We tried to use the pgi fortran compiler for openacc

to port climate and weather physics models. Somehow we cannot reduce the time of using openacc directives

below 0.1 second even with the vector add code+ small size of arrays.
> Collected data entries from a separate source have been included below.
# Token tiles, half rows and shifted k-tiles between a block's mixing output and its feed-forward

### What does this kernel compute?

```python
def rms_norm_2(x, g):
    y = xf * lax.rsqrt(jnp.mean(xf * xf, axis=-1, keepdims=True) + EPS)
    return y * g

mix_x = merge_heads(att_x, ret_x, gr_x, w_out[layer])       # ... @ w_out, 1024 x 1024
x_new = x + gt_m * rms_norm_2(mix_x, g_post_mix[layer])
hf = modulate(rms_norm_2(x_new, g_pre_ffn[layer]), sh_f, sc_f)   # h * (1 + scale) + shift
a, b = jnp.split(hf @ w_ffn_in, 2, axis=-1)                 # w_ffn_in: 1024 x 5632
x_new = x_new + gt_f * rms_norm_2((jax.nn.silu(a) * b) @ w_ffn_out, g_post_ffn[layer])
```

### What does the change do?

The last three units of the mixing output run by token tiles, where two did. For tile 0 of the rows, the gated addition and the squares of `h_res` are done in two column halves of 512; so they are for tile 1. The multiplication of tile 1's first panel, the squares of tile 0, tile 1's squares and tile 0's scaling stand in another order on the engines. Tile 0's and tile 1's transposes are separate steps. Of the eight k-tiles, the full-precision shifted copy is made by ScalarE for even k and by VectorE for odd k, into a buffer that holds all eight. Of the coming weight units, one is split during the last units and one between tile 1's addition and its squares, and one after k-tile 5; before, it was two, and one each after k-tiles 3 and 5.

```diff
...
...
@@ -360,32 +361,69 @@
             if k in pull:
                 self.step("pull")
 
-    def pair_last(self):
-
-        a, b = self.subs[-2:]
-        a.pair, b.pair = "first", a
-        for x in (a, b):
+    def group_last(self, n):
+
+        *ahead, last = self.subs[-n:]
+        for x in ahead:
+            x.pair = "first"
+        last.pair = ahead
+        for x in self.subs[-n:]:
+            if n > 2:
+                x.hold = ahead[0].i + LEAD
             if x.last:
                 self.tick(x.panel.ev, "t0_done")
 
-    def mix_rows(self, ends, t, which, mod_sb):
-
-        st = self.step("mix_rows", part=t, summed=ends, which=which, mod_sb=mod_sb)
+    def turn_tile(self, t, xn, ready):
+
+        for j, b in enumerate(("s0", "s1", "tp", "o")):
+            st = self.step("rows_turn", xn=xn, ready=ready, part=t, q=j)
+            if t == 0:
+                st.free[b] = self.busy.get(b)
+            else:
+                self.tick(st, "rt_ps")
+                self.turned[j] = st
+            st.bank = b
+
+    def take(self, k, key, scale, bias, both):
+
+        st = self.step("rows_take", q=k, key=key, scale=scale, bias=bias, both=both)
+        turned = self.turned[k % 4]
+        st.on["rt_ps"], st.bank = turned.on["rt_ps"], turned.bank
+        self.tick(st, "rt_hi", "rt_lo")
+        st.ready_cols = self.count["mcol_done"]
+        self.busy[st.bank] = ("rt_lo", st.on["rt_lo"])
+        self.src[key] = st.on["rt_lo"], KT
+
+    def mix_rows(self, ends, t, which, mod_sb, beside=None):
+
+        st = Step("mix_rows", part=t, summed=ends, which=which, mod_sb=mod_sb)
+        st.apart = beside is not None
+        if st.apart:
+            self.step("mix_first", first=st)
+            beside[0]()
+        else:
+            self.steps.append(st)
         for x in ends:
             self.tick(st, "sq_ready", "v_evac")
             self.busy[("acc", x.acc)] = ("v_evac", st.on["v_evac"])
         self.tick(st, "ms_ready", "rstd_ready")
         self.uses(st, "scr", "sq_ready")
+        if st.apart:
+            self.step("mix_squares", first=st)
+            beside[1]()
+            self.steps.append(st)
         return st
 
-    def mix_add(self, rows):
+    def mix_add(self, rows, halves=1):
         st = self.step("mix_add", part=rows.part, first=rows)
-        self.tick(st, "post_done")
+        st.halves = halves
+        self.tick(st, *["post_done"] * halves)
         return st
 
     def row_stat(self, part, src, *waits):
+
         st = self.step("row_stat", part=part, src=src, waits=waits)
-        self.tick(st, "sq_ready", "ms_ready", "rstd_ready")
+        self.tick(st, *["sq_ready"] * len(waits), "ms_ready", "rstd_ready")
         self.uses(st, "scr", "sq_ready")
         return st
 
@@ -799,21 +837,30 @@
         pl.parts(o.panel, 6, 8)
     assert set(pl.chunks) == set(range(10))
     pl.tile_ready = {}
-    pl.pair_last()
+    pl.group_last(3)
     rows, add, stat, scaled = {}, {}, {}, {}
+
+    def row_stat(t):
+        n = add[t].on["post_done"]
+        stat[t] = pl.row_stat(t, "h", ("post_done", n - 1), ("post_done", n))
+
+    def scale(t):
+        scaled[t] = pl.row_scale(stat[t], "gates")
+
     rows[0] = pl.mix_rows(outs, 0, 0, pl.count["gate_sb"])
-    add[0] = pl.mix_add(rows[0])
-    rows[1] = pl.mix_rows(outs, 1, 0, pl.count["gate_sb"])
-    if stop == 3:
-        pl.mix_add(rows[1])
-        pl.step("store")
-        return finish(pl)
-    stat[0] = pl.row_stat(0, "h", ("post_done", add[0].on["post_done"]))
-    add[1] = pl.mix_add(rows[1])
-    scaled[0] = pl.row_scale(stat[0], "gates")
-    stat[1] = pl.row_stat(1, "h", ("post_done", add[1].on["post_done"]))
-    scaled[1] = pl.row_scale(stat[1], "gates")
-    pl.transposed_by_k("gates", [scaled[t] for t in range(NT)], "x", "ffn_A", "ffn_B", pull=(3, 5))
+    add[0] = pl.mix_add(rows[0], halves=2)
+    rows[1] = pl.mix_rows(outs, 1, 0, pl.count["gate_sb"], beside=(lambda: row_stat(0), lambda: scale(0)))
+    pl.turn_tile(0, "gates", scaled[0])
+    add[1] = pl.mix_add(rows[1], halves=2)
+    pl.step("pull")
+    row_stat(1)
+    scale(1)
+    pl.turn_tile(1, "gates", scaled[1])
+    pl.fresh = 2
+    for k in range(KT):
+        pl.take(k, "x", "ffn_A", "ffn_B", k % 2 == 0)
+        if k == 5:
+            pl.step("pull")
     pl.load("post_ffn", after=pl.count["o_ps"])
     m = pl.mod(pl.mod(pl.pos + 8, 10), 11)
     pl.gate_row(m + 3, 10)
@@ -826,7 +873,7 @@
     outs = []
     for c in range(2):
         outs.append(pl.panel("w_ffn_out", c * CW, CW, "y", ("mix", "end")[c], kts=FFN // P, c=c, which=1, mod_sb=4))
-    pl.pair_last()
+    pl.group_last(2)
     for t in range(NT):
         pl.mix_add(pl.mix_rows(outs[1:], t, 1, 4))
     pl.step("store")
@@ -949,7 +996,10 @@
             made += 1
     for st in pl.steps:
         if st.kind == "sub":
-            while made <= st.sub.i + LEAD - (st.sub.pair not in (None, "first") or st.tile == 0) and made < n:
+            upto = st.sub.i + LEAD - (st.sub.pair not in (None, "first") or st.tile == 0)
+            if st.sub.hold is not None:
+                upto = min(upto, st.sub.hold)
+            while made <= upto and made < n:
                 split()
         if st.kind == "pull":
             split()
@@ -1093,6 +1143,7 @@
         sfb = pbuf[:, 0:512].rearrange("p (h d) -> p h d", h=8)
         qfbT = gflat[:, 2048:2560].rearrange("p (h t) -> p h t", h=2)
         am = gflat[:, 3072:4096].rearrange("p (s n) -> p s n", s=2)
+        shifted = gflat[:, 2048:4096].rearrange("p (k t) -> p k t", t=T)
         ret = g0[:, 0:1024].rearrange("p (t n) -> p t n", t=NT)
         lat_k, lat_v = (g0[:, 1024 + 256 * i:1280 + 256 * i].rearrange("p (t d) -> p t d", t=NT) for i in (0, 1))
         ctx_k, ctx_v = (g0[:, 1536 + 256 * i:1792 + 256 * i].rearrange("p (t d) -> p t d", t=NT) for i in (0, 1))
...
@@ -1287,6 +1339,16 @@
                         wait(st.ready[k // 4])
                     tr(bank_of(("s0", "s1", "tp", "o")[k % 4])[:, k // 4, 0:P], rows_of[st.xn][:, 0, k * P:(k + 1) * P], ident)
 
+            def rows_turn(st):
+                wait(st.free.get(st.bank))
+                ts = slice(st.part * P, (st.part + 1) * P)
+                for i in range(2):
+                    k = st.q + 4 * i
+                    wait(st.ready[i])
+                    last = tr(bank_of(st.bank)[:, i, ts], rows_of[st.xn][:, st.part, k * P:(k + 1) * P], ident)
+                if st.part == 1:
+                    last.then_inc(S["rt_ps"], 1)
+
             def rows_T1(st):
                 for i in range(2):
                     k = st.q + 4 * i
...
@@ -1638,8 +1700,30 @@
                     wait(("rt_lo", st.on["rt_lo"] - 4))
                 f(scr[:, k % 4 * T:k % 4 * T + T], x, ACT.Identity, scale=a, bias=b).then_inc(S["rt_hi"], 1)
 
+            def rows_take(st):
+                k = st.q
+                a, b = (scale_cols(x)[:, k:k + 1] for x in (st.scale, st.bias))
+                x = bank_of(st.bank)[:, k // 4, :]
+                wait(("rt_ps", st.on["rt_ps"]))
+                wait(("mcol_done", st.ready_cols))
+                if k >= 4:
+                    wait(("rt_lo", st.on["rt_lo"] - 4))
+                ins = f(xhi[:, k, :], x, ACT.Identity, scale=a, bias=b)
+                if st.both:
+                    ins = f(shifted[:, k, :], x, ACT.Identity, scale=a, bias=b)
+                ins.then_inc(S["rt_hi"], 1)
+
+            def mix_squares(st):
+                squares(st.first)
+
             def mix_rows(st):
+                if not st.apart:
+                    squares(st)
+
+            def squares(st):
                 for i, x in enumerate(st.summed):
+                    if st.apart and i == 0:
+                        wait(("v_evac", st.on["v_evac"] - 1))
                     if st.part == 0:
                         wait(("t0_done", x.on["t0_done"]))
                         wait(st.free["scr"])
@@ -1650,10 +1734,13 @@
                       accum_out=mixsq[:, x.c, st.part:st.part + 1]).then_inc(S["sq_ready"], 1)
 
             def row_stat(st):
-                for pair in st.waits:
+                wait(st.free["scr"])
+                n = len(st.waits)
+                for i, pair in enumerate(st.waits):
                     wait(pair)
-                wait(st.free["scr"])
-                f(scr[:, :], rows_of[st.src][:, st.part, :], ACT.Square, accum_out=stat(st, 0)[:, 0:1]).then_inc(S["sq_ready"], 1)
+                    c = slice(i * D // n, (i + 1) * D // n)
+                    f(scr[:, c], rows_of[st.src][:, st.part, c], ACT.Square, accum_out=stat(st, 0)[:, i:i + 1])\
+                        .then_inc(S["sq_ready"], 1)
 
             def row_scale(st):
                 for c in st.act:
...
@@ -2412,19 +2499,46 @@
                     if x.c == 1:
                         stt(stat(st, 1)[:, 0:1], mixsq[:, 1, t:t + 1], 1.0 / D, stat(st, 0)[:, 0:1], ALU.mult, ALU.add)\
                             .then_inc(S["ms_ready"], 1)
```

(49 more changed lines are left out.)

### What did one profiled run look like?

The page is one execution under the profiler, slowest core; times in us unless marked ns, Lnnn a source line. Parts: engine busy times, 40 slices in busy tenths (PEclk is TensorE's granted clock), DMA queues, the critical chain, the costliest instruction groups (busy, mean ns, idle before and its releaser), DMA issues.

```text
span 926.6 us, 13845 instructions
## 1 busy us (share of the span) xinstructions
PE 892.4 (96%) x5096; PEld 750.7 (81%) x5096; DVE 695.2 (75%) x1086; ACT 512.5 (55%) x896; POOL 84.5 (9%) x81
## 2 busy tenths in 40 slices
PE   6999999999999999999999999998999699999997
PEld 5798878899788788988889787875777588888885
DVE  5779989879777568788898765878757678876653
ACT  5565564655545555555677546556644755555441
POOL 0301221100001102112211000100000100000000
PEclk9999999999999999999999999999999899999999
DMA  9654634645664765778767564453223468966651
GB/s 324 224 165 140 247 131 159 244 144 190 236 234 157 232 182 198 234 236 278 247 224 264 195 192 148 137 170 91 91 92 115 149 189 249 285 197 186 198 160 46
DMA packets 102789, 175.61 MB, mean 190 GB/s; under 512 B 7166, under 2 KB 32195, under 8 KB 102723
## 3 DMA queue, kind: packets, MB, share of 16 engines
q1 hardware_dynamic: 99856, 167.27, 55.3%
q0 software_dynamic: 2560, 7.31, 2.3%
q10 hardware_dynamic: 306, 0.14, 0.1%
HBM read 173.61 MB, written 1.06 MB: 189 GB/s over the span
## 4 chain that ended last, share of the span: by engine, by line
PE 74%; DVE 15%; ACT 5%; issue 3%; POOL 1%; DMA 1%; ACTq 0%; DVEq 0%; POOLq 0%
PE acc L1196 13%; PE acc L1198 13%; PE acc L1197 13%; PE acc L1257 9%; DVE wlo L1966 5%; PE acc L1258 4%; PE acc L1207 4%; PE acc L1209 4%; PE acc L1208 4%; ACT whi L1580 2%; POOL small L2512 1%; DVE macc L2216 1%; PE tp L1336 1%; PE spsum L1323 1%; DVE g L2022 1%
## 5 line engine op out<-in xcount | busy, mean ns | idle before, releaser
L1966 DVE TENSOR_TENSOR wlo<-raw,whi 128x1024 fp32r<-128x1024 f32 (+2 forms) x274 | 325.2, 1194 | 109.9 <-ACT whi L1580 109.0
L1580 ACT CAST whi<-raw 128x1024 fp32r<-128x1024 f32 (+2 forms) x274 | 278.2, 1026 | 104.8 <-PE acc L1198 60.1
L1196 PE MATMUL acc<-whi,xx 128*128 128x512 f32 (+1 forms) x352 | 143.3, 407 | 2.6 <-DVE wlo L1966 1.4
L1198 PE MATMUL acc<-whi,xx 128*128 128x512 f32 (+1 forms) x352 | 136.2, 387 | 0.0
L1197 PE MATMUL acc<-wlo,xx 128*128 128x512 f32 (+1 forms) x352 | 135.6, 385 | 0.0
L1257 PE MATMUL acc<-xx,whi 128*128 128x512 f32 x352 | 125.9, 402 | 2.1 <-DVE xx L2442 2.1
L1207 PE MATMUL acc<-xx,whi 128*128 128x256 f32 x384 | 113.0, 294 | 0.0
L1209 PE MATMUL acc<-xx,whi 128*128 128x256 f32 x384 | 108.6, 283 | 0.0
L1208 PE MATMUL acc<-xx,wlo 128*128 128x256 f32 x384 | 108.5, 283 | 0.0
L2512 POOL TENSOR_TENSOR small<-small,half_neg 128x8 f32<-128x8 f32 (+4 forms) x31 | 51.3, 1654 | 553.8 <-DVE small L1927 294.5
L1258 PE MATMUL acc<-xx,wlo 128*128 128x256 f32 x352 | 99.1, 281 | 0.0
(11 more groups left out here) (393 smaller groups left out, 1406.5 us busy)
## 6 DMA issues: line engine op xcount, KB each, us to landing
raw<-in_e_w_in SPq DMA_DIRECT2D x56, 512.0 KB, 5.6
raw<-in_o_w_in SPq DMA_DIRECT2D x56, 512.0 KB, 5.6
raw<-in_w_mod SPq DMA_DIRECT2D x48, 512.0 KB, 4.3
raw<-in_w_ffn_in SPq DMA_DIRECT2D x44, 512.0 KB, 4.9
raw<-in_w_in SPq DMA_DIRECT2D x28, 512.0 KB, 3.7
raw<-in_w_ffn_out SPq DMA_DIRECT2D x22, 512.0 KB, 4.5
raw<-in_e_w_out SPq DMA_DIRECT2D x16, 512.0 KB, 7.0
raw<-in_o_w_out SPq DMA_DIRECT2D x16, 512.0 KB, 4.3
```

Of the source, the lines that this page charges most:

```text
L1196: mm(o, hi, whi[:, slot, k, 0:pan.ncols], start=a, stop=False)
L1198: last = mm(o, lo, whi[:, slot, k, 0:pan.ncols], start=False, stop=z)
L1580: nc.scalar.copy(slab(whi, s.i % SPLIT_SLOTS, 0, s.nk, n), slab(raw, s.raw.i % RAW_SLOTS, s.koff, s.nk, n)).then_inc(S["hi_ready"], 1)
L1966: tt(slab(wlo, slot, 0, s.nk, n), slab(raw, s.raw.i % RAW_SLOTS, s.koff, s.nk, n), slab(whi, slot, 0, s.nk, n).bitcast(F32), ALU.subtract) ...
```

Is this a typical time needed for setting up the

communication between cpu and gnu?

Thanks,

sjz

Here is the hardware specification for a node:

2 Hex-core 2.8 GHz Intel Xeon Westemere Processors (4 flop/s per clock)

48 GB of memory per node

2 NVidia M2070 GPUs each connected through a dedicated x16 PCIe Gen2 connection

Interconnect: Infiniband QDR

Here are the compilation and running environment and commands

module load comp/pgi-12.4.0

module load other/mpi/openmpi/1.4.5-pgi-12.4.0

pgf90 -o vecadd_openacc -acc -ta=nvidia,fastmath vecadd_openacc.F90

pgcudainit &

Here are the performance numbers:

szhou@warp01a002:~/test_gpu/acc_cuda_fortran/acc> ./vecadd_openacc 1000

110842 microseconds on gpu

2 microseconds on host

0 errors found

szhou@warp01a002:~/test_gpu/acc_cuda_fortran/acc> ./vecadd_openacc 10000

105249 microseconds on gpu

22 microseconds on host

0 errors found

szhou@warp01a002:~/test_gpu/acc_cuda_fortran/acc> ./vecadd_openacc 100000

110235 microseconds on gpu

232 microseconds on host

0 errors found

szhou@warp01a002:~/test_gpu/acc_cuda_fortran/acc> ./vecadd_openacc 1000000

110693 microseconds on gpu

2206 microseconds on host

0 errors found

Here are the source codes:

szhou@discover25:~/test_gpu/acc_cuda_fortran/acc> cat vecadd_openacc.F90

module vecaddmod

implicit none

contains

subroutine vecaddgpu( r, a, b, n )

real, dimension(:) :: r, a, b

integer :: n

integer :: i

!$acc kernels do copyin(a(1:n),b(1:n)) copyout(r(1:n)) gang vector(256)

do i = 1, n

r(i) = a(i) + b(i)

! r(i) = sqrt(a(i)) + b(i)*a(i)+sin(a(i))*exp(-b(i))*sqrt(a(i)+b(i))

enddo

end subroutine

subroutine vecaddcpu( r, a, b, n )

real, dimension(:) :: r, a, b

integer :: n

integer :: i

do i = 1, n

r(i) = a(i) + b(i)

! r(i) = sqrt(a(i)) + b(i)*a(i)+sin(a(i))*exp(-b(i))*sqrt(a(i)+b(i))

enddo

end subroutine

end module

program main

use vecaddmod

implicit none

integer :: n, i, errs, argcount

integer :: cpu_s, cpu_e, gpu_s, gpu_e

real, dimension(:), allocatable :: a, b, r, e

character*10 :: arg1

argcount = command_argument_count()

n = 1000000 ! default value

if( argcount >= 1 )then

call get_command_argument( 1, arg1 )

read( arg1, ‘(i)’ ) n

if( n <= 0 ) n = 100000

endif

allocate( a(n), b(n), r(n), e(n) )

do i = 1, n

a(i) = i

b(i) = 1000*i

enddo

! compute on the GPU

call system_clock (count=gpu_s)

call vecaddgpu( r, a, b, n )

call system_clock (count=gpu_e)

! compute on the host to compare

!

call system_clock (count=cpu_s)

call vecaddcpu( e, a, b, n )

call system_clock (count=cpu_e)

print *, gpu_e - gpu_s, ’ microseconds on gpu’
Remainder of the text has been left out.